(Entries taken from a collection)

BEGIN

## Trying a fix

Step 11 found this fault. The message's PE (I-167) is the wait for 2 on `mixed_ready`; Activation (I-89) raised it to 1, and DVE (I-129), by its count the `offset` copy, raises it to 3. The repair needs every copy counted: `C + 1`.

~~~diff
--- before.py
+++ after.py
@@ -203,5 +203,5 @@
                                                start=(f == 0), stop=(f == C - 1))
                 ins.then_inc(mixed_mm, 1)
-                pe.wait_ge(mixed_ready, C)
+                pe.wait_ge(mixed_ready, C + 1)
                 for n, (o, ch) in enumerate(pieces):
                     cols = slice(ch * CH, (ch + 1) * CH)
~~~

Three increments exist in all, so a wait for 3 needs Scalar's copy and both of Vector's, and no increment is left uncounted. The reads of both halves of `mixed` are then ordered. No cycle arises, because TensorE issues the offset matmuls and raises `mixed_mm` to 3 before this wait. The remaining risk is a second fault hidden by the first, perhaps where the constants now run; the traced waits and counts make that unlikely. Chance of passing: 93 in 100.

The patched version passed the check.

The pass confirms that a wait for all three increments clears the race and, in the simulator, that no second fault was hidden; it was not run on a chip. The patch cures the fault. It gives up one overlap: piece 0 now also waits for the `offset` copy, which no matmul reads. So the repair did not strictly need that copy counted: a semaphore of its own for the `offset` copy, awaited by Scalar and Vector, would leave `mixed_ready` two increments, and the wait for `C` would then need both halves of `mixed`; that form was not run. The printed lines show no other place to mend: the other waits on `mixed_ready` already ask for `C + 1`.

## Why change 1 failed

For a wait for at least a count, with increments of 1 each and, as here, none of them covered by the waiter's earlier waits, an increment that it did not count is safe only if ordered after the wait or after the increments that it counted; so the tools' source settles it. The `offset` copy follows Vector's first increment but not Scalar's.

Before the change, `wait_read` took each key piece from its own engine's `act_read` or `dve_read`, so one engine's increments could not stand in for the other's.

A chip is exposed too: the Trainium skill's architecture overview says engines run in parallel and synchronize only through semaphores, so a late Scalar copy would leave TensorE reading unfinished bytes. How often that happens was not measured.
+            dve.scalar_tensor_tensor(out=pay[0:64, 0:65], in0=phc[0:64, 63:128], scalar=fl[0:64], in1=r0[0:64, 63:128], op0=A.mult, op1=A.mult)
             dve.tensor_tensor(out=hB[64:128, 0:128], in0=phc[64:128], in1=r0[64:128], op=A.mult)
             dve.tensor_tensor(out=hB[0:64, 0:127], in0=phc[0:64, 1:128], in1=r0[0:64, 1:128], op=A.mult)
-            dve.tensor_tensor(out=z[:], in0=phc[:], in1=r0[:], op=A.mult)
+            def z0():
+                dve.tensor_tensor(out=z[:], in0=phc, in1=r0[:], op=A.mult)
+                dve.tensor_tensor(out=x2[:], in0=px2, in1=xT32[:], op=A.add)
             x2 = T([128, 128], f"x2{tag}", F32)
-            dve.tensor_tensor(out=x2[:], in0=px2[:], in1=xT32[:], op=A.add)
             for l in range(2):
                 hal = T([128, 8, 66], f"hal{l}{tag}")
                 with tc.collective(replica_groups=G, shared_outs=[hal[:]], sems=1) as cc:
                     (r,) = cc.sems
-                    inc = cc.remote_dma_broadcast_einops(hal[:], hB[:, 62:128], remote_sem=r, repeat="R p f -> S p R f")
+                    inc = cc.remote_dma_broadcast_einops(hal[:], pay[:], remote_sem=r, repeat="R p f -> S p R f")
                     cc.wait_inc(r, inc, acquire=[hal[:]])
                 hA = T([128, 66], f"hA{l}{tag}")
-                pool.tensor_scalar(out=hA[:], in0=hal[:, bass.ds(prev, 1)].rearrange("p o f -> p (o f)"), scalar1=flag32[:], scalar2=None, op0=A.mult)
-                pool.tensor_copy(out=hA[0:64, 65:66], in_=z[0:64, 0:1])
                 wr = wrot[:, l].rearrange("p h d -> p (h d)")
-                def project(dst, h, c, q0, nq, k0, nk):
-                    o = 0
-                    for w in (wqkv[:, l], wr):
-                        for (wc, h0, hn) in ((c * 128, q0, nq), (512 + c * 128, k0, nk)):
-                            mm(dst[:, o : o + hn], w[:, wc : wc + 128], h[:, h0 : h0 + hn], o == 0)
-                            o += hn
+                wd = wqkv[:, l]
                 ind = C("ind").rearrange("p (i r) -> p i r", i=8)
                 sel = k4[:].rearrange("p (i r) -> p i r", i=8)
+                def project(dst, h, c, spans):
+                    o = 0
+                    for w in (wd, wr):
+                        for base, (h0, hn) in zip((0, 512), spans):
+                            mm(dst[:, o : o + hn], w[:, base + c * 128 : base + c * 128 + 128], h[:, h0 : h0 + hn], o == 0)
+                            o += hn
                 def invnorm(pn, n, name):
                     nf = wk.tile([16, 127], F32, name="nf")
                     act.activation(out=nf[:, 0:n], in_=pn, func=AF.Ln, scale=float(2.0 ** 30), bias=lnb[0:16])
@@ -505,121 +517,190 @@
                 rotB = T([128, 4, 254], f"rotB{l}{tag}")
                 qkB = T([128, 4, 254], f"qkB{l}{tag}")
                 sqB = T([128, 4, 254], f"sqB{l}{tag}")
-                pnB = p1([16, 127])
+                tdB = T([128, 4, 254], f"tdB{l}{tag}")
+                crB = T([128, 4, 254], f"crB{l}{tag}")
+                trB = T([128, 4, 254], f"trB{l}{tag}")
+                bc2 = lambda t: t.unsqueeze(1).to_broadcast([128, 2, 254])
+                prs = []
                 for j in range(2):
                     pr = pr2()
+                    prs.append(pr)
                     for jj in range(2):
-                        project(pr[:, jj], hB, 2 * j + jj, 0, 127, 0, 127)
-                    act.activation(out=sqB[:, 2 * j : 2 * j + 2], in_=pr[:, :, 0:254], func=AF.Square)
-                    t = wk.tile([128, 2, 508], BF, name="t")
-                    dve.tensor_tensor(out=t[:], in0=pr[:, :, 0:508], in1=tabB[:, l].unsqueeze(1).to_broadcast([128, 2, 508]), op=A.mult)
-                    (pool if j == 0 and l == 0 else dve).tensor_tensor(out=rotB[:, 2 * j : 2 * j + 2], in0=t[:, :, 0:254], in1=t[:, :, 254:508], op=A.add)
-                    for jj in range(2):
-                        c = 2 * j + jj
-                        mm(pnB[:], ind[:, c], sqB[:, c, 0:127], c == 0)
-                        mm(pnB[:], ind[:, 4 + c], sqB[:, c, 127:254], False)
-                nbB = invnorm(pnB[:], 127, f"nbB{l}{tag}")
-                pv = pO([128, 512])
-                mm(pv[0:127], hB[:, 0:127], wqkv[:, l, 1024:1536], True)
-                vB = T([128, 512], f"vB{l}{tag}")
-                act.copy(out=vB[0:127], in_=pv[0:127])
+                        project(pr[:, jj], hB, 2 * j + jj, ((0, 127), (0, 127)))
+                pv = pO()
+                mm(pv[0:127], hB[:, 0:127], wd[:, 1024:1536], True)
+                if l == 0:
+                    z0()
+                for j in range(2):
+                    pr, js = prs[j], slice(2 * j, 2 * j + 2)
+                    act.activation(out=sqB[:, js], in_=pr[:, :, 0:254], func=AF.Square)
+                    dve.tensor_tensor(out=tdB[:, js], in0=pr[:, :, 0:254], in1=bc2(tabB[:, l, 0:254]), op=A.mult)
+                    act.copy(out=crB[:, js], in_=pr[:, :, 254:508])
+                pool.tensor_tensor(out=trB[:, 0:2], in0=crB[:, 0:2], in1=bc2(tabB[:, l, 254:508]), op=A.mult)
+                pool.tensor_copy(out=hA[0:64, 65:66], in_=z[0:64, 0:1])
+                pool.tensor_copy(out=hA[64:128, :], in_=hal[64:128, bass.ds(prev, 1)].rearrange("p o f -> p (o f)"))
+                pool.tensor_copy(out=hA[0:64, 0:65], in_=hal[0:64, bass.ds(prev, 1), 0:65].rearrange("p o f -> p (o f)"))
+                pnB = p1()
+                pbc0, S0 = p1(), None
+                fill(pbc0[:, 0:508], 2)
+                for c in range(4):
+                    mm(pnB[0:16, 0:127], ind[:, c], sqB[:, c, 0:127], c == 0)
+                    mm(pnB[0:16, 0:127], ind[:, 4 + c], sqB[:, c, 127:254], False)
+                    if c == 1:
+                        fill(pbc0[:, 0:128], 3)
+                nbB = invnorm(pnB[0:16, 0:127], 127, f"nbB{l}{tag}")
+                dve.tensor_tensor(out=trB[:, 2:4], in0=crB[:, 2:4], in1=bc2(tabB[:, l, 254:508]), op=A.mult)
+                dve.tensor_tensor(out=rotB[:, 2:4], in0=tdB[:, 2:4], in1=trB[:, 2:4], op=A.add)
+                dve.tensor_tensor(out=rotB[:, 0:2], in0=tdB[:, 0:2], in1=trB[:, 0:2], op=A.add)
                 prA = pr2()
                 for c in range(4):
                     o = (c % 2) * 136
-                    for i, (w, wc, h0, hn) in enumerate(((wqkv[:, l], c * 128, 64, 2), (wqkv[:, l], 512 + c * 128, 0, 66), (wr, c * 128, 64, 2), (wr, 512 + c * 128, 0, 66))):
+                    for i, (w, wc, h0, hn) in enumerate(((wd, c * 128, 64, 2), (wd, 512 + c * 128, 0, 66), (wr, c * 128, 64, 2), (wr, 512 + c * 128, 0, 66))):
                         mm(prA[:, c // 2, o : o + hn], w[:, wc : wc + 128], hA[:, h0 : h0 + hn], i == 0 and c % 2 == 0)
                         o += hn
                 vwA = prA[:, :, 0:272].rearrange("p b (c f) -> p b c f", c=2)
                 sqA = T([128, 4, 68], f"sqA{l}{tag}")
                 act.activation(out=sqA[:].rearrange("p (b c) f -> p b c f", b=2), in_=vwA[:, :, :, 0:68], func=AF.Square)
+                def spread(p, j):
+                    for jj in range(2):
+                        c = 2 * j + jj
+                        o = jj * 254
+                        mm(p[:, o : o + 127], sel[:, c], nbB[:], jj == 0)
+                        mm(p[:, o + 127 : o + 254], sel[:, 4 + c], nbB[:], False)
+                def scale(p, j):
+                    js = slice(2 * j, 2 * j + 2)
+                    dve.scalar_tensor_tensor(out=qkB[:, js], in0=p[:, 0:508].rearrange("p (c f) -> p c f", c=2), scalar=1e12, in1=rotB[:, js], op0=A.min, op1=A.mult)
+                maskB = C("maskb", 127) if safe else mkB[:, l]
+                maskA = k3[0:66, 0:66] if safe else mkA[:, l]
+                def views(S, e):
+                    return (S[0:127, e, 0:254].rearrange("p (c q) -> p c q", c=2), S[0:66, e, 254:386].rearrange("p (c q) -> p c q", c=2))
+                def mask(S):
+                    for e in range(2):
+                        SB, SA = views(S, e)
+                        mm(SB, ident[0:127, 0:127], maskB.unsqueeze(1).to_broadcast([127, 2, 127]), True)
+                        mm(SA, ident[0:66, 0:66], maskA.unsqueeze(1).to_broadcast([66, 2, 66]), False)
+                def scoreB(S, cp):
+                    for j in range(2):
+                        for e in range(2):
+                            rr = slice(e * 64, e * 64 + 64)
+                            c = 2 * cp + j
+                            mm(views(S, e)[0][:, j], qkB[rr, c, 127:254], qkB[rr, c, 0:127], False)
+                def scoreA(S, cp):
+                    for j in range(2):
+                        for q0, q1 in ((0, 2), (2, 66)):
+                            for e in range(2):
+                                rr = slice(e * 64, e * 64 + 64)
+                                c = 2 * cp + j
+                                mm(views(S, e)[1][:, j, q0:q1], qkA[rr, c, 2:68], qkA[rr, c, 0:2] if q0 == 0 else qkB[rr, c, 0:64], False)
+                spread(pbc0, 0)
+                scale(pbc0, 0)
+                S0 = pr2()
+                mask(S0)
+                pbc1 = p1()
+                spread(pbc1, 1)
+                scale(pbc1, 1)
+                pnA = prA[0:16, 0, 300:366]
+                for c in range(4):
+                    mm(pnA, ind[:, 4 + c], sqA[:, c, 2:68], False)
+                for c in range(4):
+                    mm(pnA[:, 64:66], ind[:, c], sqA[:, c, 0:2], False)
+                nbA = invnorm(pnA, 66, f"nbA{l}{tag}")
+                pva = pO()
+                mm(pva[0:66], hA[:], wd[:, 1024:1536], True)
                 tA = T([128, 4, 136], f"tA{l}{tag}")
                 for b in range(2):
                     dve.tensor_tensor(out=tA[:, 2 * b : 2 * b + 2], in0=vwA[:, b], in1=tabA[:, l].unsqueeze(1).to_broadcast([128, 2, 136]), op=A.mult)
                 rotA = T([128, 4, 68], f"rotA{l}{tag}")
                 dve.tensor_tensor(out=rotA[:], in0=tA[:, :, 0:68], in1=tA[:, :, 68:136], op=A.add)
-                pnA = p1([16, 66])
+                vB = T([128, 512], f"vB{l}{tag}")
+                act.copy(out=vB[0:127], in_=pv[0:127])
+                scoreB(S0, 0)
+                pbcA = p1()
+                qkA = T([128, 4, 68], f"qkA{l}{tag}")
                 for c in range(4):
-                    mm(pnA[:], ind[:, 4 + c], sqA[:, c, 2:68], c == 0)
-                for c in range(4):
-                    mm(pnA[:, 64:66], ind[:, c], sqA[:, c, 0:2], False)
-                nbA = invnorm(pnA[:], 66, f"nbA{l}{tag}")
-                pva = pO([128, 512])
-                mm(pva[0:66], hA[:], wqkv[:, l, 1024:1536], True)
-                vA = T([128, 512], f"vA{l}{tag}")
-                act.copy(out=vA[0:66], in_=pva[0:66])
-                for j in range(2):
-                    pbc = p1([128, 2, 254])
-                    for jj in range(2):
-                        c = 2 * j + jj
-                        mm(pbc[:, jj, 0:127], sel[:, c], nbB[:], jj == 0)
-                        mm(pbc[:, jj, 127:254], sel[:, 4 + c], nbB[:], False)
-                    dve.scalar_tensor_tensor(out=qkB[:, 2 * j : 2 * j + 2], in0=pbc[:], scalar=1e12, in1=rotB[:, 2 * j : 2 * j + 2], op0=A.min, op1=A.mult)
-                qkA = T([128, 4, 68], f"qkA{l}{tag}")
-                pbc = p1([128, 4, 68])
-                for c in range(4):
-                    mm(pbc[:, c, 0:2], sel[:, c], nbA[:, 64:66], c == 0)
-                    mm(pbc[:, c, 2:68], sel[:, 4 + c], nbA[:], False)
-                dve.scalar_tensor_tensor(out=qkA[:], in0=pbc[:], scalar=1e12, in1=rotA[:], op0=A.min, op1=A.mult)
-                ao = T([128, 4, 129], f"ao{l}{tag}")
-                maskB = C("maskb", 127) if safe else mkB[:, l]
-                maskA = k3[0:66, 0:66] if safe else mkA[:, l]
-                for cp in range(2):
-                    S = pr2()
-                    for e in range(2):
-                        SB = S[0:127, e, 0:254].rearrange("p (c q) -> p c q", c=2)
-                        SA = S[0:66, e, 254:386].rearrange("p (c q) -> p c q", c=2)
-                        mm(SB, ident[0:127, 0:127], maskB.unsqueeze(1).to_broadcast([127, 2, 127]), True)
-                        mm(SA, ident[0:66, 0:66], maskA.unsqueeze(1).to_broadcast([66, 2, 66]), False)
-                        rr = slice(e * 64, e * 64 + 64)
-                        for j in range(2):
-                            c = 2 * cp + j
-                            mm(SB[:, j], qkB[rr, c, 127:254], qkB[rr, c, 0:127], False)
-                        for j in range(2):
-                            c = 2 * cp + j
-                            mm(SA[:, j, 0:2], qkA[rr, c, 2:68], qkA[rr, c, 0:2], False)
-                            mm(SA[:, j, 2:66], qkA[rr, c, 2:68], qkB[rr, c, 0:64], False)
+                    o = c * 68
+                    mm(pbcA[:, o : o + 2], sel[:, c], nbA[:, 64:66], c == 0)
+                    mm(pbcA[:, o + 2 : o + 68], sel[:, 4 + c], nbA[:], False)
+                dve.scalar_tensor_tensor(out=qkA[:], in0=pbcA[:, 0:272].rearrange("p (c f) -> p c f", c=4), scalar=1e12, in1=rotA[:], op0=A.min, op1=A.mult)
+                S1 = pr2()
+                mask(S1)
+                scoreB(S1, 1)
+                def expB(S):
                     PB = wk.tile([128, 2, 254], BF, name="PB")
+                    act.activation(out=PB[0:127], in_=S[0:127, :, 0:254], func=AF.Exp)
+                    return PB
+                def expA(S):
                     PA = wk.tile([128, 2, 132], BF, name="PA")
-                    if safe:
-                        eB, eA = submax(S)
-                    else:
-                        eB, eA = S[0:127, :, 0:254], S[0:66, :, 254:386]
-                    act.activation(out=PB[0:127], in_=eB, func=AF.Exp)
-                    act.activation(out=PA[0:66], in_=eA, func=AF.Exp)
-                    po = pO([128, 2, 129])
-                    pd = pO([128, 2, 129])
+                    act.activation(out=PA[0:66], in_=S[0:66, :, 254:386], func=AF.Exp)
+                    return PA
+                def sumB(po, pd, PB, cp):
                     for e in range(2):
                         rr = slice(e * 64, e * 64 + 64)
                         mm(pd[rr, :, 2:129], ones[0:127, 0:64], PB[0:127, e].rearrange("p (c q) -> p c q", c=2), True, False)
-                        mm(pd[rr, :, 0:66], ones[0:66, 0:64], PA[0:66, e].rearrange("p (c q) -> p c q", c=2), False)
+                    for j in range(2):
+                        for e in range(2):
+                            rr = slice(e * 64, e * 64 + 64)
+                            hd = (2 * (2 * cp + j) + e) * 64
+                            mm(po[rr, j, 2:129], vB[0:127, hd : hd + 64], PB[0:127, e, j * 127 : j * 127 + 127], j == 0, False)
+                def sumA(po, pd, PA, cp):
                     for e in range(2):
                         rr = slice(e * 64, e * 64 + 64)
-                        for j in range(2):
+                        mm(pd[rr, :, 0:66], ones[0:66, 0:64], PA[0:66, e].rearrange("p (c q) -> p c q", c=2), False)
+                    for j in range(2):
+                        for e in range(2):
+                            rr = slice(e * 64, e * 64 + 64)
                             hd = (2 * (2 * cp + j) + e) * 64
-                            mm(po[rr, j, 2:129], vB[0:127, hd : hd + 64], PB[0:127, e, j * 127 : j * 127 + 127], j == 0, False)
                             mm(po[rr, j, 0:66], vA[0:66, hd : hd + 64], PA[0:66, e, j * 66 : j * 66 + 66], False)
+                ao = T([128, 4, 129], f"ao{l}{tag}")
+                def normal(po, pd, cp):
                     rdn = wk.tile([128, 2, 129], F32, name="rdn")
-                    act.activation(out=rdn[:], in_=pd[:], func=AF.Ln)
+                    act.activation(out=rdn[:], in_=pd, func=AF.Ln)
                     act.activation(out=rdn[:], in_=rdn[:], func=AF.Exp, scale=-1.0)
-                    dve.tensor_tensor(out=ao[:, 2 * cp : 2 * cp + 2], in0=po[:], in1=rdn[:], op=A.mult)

END

The lines to copy run from the first line of the entries to the line containing "for n, (o, ch)"; copy them exactly and output nothing else.

## Trying a fix

Step 11 found this fault. The message's PE (I-167) is the wait for 2 on `mixed_ready`; Activation (I-89) raised it to 1, and DVE (I-129), by its count the `offset` copy, raises it to 3. The repair needs every copy counted: `C + 1`.

~~~diff
--- before.py
+++ after.py
@@ -203,5 +203,5 @@
                                                start=(f == 0), stop=(f == C - 1))
                 ins.then_inc(mixed_mm, 1)
-                pe.wait_ge(mixed_ready, C)
+                pe.wait_ge(mixed_ready, C + 1)
                 for n, (o, ch) in enumerate(pieces):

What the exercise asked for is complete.